Summary

Newsweek report on Chris Taylor’s April 7, 2026 victory in the Wisconsin Supreme Court race, expanding the court’s liberal majority from 4-3 to 5-2 by flipping the seat held by retiring conservative Justice Rebecca Bradley. Taylor took 61% of the vote despite early voting trailing 2025’s pace, and held a roughly 4-to-1 fundraising edge in the closing stretch. Wisconsin Supreme Court races have been read as midterm bellwethers since 2023, when Janet Protasiewicz first flipped the court. Justice Annette Ziegler also announced retirement, opening another seat next year.

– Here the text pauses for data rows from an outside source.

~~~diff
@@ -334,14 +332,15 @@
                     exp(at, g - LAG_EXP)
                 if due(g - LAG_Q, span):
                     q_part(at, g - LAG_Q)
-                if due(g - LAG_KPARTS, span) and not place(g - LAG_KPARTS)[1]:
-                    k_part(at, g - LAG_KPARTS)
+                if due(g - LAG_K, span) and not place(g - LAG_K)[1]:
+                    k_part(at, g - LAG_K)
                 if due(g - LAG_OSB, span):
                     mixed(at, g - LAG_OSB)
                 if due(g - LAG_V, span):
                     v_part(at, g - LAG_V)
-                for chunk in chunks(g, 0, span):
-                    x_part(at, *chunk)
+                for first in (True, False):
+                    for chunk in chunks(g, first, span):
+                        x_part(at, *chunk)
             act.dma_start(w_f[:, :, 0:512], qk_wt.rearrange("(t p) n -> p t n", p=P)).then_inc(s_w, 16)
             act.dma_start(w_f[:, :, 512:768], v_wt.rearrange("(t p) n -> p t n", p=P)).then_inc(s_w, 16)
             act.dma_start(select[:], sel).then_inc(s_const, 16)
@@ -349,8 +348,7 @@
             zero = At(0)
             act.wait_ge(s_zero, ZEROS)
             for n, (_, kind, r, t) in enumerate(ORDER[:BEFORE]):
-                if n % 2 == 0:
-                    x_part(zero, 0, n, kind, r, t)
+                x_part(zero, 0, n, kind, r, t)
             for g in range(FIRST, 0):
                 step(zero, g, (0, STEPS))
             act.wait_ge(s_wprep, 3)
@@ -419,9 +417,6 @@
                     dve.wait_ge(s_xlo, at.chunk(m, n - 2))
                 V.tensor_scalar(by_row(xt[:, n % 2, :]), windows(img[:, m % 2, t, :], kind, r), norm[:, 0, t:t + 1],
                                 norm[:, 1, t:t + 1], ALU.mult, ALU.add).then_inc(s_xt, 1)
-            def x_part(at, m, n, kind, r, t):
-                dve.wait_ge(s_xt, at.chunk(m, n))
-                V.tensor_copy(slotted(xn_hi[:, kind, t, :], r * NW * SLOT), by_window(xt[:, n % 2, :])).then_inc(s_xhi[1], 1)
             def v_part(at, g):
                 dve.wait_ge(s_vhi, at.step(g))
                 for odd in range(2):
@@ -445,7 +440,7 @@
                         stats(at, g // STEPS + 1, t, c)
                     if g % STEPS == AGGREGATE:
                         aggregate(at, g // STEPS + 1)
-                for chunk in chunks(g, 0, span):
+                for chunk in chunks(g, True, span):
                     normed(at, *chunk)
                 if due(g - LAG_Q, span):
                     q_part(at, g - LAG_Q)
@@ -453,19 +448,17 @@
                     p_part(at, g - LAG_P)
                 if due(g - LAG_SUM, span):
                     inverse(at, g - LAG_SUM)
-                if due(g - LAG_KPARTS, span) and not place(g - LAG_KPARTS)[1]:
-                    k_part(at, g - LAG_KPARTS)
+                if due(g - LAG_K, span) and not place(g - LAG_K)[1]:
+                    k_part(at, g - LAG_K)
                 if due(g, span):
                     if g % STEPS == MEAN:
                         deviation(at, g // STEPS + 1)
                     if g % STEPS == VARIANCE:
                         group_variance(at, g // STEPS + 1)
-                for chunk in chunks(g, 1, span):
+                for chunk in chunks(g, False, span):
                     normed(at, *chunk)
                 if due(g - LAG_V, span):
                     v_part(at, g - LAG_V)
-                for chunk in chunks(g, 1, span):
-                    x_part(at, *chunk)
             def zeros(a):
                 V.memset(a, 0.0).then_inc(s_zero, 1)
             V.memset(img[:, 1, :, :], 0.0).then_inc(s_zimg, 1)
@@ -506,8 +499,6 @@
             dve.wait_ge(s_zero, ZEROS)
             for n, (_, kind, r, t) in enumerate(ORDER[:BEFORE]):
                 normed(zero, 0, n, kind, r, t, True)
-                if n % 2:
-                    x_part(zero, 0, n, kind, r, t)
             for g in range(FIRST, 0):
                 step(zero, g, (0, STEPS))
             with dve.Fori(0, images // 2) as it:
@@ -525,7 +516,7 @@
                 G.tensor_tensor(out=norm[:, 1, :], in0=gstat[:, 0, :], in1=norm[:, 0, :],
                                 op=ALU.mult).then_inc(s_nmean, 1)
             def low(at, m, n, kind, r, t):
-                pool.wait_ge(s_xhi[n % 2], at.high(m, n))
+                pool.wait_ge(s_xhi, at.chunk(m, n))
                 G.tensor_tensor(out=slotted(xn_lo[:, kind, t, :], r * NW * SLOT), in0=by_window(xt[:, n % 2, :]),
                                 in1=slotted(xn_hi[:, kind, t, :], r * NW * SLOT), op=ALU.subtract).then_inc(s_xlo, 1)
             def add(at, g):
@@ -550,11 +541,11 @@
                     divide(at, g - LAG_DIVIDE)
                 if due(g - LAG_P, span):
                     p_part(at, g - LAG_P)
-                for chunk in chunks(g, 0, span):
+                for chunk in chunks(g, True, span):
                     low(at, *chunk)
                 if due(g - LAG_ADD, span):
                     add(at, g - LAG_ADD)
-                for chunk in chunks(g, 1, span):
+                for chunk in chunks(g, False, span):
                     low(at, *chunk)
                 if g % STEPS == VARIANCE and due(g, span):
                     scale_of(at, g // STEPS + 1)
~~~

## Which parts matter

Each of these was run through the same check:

Wisconsin is heading into an open governor’s race in 2026 after Tony Evers declined to run.

Key Points

  • Chris Taylor won the seat with 61% of the vote
  • Liberal majority on Wisconsin Supreme Court expanded from 4-3 to 5-2
  • Seat previously held by conservative-leaning Justice Rebecca Bradley
  • Early voting nearly half the pace of last year per Milwaukee Journal Sentinel
  • Taylor held ~10x fundraising advantage early on; 4-to-1 in late stage; 6-to-1 spending edge in final pre-election period (per Henrik Schatzinger, Ripon College)
  • Marquette poll March 24: Taylor 23%, Lazar 17%, undecided 53% among registered voters; among likely voters Taylor 30%, Lazar 22%
  • Court has had liberal majority since 2023 Protasiewicz win; consolidating since 2020 Karofsky win
  • 2025 race featured Elon Musk donations to losing conservative Brad Schimel (Crawford won by ~10 points)
  • Endorsements: Obama, Chief Justice Karofsky, Justices Dallet, Protasiewicz, Crawford, 150+ judges
  • Justice Annette Ziegler announced retirement in March — another seat opens 2027
  • Wisconsin is preparing for open 2026 governor’s race after Tony Evers declined to seek third term
  • Pattern: Democratic-leaning voters more active in spring/special elections; Republican-leaning voters more active when Trump on ballot

Newsletter Angles

  • Wisconsin’s pattern of liberal wins in off-cycle court races but Trump wins in presidential cycles is the cleanest empirical case for the differential-engagement theory of contemporary U.S. politics. Same state, same voters, opposite outcomes depending on which group shows up. The court isn’t shifting because the electorate is shifting — it’s shifting because each side has a turnout ceiling and a turnout floor at different election types.
  • The 2025 Musk-funded Schimel race lost by 10 points; Taylor won by ~22 in 2026. Conservative megadonor money in spring court races is now empirically not effective at the margin in Wisconsin. That’s a data point for the broader “billionaire money flooding state judicial races” story.
  • Wisconsin has now had four consecutive liberal wins (Karofsky 2020, Protasiewicz 2023, Crawford 2025, Taylor 2026) for what was until recently a swing court. The shift is structural, not cyclical.

Entities Mentioned

Concepts Mentioned

Quotes

“[Taylor] got into the race months earlier than Lazar and built a big fundraising lead that helped her define the contest before Lazar could really shape it… Taylor raised about 10 times as much as Lazar early on, then still held a roughly 4-to-1 fundraising edge and a 6-to-1 spending edge in the final pre-election period.” — Henrik M. Schatzinger, Ripon College

“Liberal candidates such as Taylor have been advantaged the last several Wisconsin Supreme Court elections because Democratic-leaning voters have been more likely to participate whereas Republican-leaning voters are more active in general elections when Trump is on the ballot.” — Barry Burden, UW-Madison

Notes

Newsweek reporting; mainstream-center frame. Main analytical contribution is Burden’s differential-engagement quote, which is the most defensible single-sentence explanation of Wisconsin’s split-ticket pattern in the wiki. Pair with The Hill — Clay Fuller wins Georgia special election for the parallel “Democrats overperform in spring 2026” data point.